El EEG subcutáneo detecta más crisis, pero todavía no demuestra que trate mejor la epilepsia

El EEG subcutáneo detecta hasta tres veces más crisis y expone la fragilidad de los diarios, pero no es significativamente superior para demostrar el efecto farmacológico en los principales modelos. Tampoco sabemos si su información habría cambiado una sola decisión acertada o evitado una complicación. Contar más no basta: hasta que las alertas mejoren resultados, seguimos ante un observador más preciso, no ante un tratamiento más inteligente.

La relevancia para neurocirugía es indirecta y prospectiva, no inmediata.

La cuantificación objetiva de crisis podría ser útil en pacientes sometidos a cirugía resectiva, ablación, desconexión o neuromodulación. También podría ayudar cuando existe discordancia entre la impresión del paciente y el resultado aparentemente obtenido tras una intervención. Ya se han descrito casos y pequeñas series en los que el EEG subcutáneo aporta información adicional para valorar tratamiento, recurrencias o resultado quirúrgico, aunque su cobertura espacial limitada obliga a seleccionar cuidadosamente a los candidatos.

Para el neurocirujano de epilepsia, las posibles aplicaciones futuras serían:

  • Objetivar la carga de crisis antes y después de una intervención.
  • Diferenciar una verdadera recurrencia de episodios no epilépticos.
  • Detectar crisis nocturnas o no reconocidas.
  • Evaluar el efecto de ajustes farmacológicos durante el seguimiento postoperatorio.
  • Complementar la valoración de respuesta a estimulación vagal, cerebral profunda o responsiva.

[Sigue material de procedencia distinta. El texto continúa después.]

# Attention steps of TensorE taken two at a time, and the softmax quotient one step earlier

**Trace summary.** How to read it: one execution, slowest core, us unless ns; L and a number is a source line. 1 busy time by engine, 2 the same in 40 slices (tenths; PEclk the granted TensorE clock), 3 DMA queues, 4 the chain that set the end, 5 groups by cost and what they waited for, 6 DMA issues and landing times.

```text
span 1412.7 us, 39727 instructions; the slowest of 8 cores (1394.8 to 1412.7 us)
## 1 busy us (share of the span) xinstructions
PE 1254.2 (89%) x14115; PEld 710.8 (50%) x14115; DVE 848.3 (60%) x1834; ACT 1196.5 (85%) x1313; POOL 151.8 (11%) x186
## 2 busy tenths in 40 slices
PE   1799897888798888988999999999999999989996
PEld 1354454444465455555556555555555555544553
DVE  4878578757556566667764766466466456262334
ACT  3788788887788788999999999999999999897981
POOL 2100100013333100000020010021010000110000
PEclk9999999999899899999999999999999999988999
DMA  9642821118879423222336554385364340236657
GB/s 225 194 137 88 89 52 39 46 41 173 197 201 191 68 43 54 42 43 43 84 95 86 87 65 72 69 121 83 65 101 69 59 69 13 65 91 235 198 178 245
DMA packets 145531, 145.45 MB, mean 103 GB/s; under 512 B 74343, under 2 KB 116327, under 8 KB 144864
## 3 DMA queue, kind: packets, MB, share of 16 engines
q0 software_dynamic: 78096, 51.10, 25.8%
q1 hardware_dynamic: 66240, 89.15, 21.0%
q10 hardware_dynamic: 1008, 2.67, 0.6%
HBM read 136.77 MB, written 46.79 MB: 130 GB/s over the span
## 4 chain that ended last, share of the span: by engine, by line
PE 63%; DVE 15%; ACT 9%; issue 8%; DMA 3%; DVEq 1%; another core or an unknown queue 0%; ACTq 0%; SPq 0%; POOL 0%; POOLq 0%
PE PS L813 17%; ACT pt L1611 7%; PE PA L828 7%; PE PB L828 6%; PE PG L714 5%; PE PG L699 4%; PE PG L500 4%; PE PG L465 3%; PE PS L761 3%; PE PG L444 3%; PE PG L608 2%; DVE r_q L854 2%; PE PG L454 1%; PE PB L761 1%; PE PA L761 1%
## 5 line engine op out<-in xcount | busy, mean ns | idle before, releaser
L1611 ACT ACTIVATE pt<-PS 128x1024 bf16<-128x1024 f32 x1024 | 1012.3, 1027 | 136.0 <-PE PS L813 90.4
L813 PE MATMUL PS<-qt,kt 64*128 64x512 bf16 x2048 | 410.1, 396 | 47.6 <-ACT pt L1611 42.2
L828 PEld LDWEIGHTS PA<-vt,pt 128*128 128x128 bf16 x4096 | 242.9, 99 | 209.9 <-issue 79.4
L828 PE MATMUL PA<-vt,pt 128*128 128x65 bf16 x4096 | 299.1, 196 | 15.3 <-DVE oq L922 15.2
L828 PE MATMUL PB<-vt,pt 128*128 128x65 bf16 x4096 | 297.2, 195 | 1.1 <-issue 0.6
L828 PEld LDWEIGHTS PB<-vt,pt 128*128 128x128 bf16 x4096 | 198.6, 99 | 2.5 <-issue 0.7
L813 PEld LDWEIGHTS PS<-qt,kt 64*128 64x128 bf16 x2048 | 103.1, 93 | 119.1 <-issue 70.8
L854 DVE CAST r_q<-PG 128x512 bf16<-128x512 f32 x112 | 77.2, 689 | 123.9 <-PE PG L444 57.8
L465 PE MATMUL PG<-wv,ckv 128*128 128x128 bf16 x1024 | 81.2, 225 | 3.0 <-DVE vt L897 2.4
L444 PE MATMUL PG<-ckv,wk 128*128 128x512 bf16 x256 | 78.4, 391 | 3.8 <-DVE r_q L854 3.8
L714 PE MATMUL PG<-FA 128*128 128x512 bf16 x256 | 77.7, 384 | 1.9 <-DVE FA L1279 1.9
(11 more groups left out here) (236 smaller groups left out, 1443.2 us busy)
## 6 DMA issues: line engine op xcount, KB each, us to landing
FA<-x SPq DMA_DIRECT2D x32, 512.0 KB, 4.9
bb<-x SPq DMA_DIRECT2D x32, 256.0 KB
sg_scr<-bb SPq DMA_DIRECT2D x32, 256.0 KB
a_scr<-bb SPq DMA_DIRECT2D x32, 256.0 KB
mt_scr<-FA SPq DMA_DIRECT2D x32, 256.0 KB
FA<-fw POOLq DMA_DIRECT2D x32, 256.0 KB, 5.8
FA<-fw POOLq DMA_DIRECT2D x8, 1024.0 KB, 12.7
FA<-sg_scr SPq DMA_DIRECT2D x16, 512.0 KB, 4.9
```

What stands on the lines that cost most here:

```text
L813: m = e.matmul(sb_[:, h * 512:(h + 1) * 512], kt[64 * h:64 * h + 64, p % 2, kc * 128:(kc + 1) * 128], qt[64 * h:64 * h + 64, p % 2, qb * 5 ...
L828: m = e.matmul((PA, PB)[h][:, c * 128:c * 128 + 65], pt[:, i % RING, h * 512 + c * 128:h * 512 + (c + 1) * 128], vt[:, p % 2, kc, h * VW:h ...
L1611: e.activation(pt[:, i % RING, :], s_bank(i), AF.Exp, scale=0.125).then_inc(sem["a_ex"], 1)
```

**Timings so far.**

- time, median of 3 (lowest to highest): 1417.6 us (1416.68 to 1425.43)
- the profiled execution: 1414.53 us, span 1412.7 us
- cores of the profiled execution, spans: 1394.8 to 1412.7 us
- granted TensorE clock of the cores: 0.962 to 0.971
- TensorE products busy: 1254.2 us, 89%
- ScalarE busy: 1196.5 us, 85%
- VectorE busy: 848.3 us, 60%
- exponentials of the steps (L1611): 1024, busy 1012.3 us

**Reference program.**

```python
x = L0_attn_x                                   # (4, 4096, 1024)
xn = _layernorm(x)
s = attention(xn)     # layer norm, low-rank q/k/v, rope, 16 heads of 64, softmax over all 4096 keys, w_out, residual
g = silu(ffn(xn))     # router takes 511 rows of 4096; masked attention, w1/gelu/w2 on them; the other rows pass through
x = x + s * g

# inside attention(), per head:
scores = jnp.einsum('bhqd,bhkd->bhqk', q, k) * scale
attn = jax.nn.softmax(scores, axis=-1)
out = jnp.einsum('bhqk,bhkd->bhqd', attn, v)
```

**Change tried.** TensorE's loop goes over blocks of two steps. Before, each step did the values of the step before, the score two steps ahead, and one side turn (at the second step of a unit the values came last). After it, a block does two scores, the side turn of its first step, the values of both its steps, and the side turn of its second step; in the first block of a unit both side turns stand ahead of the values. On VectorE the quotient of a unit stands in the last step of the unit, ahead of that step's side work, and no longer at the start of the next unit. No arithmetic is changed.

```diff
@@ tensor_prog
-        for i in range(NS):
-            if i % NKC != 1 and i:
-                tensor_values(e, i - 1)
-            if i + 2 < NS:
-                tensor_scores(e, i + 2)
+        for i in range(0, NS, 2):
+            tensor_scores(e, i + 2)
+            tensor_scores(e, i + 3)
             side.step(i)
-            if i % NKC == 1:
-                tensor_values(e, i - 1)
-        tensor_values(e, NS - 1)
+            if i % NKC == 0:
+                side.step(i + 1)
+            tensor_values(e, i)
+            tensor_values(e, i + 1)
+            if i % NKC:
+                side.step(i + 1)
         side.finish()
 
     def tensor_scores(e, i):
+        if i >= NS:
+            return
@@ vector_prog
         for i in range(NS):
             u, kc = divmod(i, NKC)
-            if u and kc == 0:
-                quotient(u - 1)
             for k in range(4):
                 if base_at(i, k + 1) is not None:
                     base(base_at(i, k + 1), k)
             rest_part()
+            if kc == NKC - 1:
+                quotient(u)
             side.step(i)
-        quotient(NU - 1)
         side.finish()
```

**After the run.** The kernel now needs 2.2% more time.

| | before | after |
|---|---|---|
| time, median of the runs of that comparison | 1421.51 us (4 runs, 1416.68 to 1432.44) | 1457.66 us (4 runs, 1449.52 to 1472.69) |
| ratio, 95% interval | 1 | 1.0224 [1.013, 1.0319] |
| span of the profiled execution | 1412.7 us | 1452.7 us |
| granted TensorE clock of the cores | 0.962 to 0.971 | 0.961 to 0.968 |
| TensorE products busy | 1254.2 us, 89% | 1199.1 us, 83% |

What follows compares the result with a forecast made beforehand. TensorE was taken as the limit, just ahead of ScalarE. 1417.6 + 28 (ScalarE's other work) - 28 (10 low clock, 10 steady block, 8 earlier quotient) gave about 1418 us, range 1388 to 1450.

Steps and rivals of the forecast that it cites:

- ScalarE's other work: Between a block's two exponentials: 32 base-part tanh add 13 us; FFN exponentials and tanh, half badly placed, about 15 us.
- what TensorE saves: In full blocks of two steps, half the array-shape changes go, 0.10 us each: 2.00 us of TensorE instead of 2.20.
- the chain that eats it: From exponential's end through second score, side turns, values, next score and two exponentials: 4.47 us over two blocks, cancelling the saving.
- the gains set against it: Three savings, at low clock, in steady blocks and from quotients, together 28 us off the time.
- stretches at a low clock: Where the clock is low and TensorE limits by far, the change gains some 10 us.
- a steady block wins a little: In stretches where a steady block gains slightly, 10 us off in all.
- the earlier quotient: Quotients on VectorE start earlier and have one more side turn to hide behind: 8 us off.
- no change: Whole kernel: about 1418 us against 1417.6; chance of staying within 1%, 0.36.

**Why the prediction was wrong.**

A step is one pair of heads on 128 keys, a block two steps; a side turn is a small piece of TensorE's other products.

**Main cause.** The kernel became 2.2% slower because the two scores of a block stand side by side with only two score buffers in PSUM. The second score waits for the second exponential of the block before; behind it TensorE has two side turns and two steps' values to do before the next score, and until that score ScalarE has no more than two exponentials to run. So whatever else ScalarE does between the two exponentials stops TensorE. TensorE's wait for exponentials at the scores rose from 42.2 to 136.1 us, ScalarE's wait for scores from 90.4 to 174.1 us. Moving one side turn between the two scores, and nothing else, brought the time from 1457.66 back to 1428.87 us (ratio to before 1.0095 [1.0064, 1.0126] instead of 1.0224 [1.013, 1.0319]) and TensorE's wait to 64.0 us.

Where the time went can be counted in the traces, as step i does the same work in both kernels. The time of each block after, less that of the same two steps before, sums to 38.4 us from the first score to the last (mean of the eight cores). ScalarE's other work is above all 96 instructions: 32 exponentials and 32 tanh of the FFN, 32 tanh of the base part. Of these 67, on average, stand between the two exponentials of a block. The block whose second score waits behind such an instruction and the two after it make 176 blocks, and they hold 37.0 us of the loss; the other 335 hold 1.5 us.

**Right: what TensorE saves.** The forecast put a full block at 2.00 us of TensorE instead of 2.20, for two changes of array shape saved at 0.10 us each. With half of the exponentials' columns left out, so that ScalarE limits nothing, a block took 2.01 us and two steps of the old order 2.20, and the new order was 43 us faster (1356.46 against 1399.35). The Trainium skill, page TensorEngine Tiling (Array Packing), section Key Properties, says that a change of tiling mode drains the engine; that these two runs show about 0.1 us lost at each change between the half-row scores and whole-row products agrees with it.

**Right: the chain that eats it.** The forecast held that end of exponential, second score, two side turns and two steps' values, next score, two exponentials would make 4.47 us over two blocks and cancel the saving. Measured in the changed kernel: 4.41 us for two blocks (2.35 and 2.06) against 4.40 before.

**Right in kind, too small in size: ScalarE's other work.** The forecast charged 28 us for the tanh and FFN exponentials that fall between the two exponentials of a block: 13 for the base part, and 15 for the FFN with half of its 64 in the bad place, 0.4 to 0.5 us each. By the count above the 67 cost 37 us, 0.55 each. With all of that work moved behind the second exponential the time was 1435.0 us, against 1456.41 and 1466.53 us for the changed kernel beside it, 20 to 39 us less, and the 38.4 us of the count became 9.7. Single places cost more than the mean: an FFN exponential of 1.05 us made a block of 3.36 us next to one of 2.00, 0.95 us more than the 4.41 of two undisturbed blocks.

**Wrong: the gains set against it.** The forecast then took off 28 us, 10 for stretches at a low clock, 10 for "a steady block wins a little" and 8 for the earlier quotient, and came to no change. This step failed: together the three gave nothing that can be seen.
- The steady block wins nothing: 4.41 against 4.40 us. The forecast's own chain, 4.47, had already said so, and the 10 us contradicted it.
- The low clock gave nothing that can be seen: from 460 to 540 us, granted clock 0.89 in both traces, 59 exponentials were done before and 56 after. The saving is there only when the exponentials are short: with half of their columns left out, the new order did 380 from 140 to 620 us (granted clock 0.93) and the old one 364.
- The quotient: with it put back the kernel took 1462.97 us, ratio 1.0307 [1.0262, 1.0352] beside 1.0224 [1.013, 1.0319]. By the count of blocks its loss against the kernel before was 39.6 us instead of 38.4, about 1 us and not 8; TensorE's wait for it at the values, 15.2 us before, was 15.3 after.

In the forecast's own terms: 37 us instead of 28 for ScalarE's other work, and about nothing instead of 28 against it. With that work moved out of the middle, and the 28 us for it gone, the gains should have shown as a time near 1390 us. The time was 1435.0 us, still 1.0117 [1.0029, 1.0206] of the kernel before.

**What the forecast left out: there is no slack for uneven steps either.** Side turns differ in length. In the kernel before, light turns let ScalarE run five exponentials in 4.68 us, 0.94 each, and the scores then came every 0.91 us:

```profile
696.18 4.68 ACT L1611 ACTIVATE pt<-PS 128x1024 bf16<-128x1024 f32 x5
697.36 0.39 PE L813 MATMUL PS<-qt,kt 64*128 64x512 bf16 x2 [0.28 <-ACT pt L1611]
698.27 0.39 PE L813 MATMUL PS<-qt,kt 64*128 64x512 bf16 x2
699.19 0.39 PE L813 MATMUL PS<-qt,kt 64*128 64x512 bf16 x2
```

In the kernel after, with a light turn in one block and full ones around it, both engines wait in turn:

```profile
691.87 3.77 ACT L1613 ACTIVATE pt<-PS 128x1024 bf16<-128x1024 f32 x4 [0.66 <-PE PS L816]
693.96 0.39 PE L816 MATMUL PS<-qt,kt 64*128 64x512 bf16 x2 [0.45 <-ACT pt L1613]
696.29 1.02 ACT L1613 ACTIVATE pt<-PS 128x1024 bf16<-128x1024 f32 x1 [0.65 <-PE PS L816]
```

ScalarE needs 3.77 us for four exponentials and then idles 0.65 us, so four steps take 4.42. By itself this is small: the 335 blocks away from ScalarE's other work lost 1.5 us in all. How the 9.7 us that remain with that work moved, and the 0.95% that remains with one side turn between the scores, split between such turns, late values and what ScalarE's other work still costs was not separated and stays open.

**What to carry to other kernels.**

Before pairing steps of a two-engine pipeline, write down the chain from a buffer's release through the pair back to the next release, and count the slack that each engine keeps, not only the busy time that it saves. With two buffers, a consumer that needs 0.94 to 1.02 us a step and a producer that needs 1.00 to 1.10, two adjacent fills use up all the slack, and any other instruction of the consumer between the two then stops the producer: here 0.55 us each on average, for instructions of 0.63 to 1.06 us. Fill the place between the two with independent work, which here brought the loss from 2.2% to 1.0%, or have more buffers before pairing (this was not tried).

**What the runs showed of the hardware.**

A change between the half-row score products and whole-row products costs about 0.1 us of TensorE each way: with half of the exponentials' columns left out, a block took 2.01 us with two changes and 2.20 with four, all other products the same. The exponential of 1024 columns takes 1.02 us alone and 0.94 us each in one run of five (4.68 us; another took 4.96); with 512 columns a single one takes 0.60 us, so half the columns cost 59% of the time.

Pero ninguna de estas aplicaciones fue comparada en este estudio. El trabajo no demuestra que el implante mejore la selección quirúrgica, la clasificación de Engel o ILAE, el control de crisis incapacitantes ni la calidad de vida.

La participación española corresponde a Adriana Celdrán de Castro, Rodrigo Rocamora y Laura Vilella, del Epilepsy Center del Hospital del Mar Research Institute y la Universitat Pompeu Fabra, en Barcelona. No consta participación de un servicio español de neurocirugía. Sí participan Karl Rössler y Matthias Tomschik, del Departamento de Neurocirugía de la Universidad Médica de Viena

Viana PF, McWilliam M, Koren J, Duarte C, Lisy T, Baumgartner C, Rössler K, Tomschik M, de Castro AC, Rocamora R, Vilella L, Rubboli G, Weisdorf S, Friedrichs-Maeder C, Kjaer TW, Bhatia S, McAleer D, Hamandi K, Spencer D, Mohanraj R, Richardson MP. Monitoring Antiseizure Medication Change Using Ultra Long-Term Electroencephalogram: A Multicenter Study. Ann Neurol. 2026 Jul 20. doi: 10.1002/ana.78305. Epub ahead of print. PMID: 42474097.

Este estudio fortalece la idea de que el diario de crisis es demasiado impreciso para seguir tratándolo como una medida objetiva. El EEG subcutáneo observa más y parece observar antes.

Pero el mensaje clínico debe formularse sin atajos: el dispositivo ha demostrado contar mejor determinados eventos, no mejorar todavía el tratamiento de los pacientes. La distancia entre ambas cosas es precisamente la distancia que separa un registrador prometedor de una herramienta capaz de cambiar la práctica.